Guide to a Data-Driven Ecommerce Digital Marketing Strategy

Written by on 10th August 2018

Ecommerce businesses are uniquely positioned to exploit the benefits of the rich and fluid market ecosystem created by the Internet, but they also often have to deal with the challenges of competing for customers on a national or continental level.

It is true that having a wider range of potential influence than a brick-and-mortar store or a local services provider opens you up to opportunities they don’t have. However, it also means that you have to be able to respond to a much more varied list of customer demands, observe and study a much broader context than they have to, and deal with a number of other challenges unique to your situation.

There is no way to effectively work or promote your work in a system with as many connected threads and as frequent changes as ecommerce is characterized by, without constant, purpose-driven data diving.

Some of our recommendations for ways to improve your marketing efforts are not actionable without advanced Big data mining capabilities and a bit of help from AI, but most of them can be implemented with just a couple of utilities, some persistence and the right focus.

Customer insights

Getting new customers hinges on you learning from the ones you already have. Not to mention that keeping a customer can be much more important than getting a new one.

Audience segmentation is doing just that, allowing you to group people that might be interested in your offer according to different criteria, and then learn the specifics about each group. You note how they want to be addressed, which social networks guide their purchasing decisions to which extent, what they like or dislike about you, etc. While this is often reduced just to creating a Buyer Persona if you are a B2C business or an Ideal Client Profile if you’re B2B, you don’t stop there when getting to know your audience.

You also take the time to observe the behavior of these groups and individuals on your site. Where are they dropping off? Is there a stage in your funnel that could be optimized to perform even better than it already is? Are people having a hard time completing a certain process? Is there a common complaint that could be easily addressed but still significantly improve customer satisfaction?

The point is, you should gather every bit of customer info that you can, whether it’s coming from Google Analytics, direct feedback, or AI that has analyzed petabytes of data; and you should keep modifying your marketing (or even your general business) strategy according to what you learn through continuous data analysis.

Competitor and market info

Customers may be an important part of a market, but they are not all of it. While it would be nice to forget about competitors, price averages, sudden supply issues or the influence of delivery methods on a popularity of a business, doing so is not an option if you want to stay in business.
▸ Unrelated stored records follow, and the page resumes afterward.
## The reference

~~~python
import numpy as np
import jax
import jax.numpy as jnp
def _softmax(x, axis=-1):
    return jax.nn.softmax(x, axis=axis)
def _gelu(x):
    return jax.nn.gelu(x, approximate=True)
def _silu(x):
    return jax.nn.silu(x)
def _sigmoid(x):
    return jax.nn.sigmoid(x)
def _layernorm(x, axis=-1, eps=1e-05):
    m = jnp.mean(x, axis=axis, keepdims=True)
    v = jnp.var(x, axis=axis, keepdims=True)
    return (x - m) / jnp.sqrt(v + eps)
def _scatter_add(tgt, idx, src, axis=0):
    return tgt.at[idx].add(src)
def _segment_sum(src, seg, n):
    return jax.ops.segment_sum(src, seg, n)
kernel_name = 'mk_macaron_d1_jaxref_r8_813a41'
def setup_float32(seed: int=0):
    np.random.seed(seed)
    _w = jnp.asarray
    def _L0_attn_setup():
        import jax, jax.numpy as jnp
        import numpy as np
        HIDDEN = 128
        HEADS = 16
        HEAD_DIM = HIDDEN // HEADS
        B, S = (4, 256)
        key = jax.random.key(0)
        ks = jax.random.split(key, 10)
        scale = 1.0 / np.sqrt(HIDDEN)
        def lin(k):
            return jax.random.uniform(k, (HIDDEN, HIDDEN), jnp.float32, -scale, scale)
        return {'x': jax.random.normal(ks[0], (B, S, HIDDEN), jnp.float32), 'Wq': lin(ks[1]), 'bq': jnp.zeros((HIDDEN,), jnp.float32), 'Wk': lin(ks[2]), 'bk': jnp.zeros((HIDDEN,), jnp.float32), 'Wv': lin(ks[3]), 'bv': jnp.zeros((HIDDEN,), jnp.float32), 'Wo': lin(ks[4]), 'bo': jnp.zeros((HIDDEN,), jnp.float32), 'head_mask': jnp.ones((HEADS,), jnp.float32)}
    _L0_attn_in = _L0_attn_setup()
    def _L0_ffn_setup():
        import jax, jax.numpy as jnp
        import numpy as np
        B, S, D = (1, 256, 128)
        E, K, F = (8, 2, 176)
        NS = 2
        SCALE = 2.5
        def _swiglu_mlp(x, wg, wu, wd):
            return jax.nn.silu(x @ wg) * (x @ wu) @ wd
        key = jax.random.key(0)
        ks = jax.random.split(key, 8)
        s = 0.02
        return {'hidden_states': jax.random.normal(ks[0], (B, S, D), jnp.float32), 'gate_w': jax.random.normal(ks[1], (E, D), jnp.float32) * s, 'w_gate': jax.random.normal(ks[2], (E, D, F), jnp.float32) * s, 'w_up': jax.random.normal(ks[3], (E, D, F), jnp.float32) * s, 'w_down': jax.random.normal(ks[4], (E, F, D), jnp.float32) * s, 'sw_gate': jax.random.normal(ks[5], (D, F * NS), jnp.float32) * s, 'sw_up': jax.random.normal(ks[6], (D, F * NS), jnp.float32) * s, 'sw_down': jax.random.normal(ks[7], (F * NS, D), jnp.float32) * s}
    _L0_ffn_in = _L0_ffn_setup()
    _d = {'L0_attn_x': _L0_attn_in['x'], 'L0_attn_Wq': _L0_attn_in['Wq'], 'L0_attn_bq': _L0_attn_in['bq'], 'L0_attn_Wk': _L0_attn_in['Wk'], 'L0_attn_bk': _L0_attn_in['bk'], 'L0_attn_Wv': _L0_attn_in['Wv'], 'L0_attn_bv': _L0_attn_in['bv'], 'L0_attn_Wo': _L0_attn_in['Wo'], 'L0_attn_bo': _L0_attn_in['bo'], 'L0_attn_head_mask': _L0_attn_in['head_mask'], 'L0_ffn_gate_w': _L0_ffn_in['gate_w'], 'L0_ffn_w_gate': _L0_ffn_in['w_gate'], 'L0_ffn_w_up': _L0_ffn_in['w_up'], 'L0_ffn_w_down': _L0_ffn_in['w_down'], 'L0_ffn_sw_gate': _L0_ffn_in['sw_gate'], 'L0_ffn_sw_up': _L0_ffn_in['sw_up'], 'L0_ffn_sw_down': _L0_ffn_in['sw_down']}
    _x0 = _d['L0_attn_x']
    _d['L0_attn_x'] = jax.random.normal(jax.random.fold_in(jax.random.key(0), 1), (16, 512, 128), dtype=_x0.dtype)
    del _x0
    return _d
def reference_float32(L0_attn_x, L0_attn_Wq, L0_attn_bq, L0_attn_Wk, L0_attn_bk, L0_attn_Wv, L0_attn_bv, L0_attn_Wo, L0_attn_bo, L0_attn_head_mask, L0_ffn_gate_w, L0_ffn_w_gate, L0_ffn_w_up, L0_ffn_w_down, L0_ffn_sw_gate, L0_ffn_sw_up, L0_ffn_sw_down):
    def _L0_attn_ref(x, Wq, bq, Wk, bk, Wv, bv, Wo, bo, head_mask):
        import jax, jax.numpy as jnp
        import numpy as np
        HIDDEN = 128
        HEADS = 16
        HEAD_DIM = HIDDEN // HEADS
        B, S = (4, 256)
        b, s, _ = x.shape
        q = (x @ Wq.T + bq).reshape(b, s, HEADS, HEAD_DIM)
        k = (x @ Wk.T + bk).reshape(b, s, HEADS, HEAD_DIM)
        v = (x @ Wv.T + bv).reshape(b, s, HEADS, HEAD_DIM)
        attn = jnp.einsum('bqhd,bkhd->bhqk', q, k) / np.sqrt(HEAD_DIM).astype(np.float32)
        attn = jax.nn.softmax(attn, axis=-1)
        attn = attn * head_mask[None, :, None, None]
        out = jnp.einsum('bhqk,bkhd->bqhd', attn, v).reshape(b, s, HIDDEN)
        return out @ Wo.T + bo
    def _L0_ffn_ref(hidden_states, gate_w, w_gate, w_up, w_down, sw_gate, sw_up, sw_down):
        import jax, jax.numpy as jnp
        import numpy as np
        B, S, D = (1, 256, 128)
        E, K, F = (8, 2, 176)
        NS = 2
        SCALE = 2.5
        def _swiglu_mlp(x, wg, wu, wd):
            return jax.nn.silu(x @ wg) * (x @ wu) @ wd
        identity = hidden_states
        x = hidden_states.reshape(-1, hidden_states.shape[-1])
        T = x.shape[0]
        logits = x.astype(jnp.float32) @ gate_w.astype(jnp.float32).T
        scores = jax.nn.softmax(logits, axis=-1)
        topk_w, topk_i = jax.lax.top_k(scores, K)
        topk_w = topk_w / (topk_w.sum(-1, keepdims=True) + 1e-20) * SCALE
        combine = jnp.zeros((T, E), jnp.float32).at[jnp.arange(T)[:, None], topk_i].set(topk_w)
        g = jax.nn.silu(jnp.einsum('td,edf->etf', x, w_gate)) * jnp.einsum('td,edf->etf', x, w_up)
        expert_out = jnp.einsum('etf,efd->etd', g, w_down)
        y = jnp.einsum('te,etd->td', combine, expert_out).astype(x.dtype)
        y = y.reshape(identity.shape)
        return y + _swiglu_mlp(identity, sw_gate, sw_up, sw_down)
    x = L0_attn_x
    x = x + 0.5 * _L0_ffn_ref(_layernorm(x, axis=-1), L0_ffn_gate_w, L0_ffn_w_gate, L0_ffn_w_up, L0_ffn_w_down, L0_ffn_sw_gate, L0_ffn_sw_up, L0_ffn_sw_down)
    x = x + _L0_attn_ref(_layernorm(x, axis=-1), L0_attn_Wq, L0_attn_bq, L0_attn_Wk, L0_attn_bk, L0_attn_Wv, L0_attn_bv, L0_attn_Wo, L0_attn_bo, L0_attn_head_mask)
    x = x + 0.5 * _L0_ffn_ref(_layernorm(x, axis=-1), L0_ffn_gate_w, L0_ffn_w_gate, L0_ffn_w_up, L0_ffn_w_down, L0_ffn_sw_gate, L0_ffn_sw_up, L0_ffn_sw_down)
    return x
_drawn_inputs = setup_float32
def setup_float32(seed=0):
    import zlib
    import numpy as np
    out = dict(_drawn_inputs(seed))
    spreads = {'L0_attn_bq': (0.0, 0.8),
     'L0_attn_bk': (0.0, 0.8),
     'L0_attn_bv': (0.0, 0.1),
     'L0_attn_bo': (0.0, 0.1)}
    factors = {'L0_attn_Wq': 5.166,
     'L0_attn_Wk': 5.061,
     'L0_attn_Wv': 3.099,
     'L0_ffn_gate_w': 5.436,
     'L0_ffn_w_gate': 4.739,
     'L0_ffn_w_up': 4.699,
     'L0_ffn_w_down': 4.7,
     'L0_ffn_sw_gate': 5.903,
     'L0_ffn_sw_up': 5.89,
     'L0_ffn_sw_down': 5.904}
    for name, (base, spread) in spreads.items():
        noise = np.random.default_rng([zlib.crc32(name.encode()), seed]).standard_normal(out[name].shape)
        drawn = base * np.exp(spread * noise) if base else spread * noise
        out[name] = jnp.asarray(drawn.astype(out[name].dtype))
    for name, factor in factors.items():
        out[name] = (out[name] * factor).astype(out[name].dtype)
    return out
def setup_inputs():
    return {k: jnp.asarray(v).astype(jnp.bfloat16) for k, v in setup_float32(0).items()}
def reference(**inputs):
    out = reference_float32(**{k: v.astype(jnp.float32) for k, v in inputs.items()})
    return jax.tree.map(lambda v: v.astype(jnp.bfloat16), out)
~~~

A detailed competitor analysis involves taking a look at their:

  • Backlink portfolio
  • Social networks
  • Content types and performance
  • Branding and tone of voice
  • Targeted audiences
  • Pricing

Apart from informing your SEO, PPC and overall digital marketing strategy, observing the behavior of your competitors also tells you a lot about how they perceive the market and the audience you are trying to share. In other words, you don’t have to have data mining capabilities, you just need a competitor who does and whose actions you can observe to try and determine what conclusions they reached by Big data analysis.

Testing and Optimization

You think you know your customers, but your ads are simply not leading to purchases? Your landing pages have always performed well, but the ones for your new product are simply not boosting conversions? Despite that fact that marketing cannot be successful without exact data and a systematic approach to it, the effectiveness of your promotional efforts will sometimes depend on the most tenuous and irrational quirks of the human psyche.

Even the slightest change in the copy of your PPC ad, or in the size or color nuance or your call to action button can result in dramatically different response rates. By subtly tweaking these and other elements of your marketing strategy (email subjects or body, social network posts, content on your site…) and testing the effectiveness of each of their iterations, you are ensuring that you are getting the best possible ROI from all of them, and that you are heading in the right direction.

Predictive analysis

While it is usually reserved for those with a serious Big data mining infrastructure and personnel, the potential of this particular branch of research is amazing. While testing allows you to make immediate changes based on current data, predictive analytics, ideally, allows you to anticipate future trends or issues by digging through data from the past.

It could rely on external data, like tracking market fluctuations and anticipating their effect on your business; or on your internal data, allowing you to find patterns in your past performance, along with the outcomes they lead to. If you cannot afford to handle this kind of processing internally, there is no shortage of versatile digital marketing agencies who can analyze different market segments for you, but you need to remember that, coming from the inside or the outside of your company, this information cannot always be exact, and is intended more to guide your course than to dictate it.


Finding a way to satisfy the many needs of many types of potential customers, all of whom are being pursued by many competitors is not something you can hope to do without dedicating many hours to getting familiar with all of them.

While most of the even remotely relevant data you could obtain might stand to benefit you in some way, the most important bits of information you need to focus on are the ones pertaining to you customers, their habits and preferences; your competitors and their strategies; and the effectiveness of your current marketing efforts. When you also add a bit of clairvoyance that comes with predictive analytics, the whole data analysis thing almost starts looking like an opportunity instead of a chore, so be sure to treat it that way.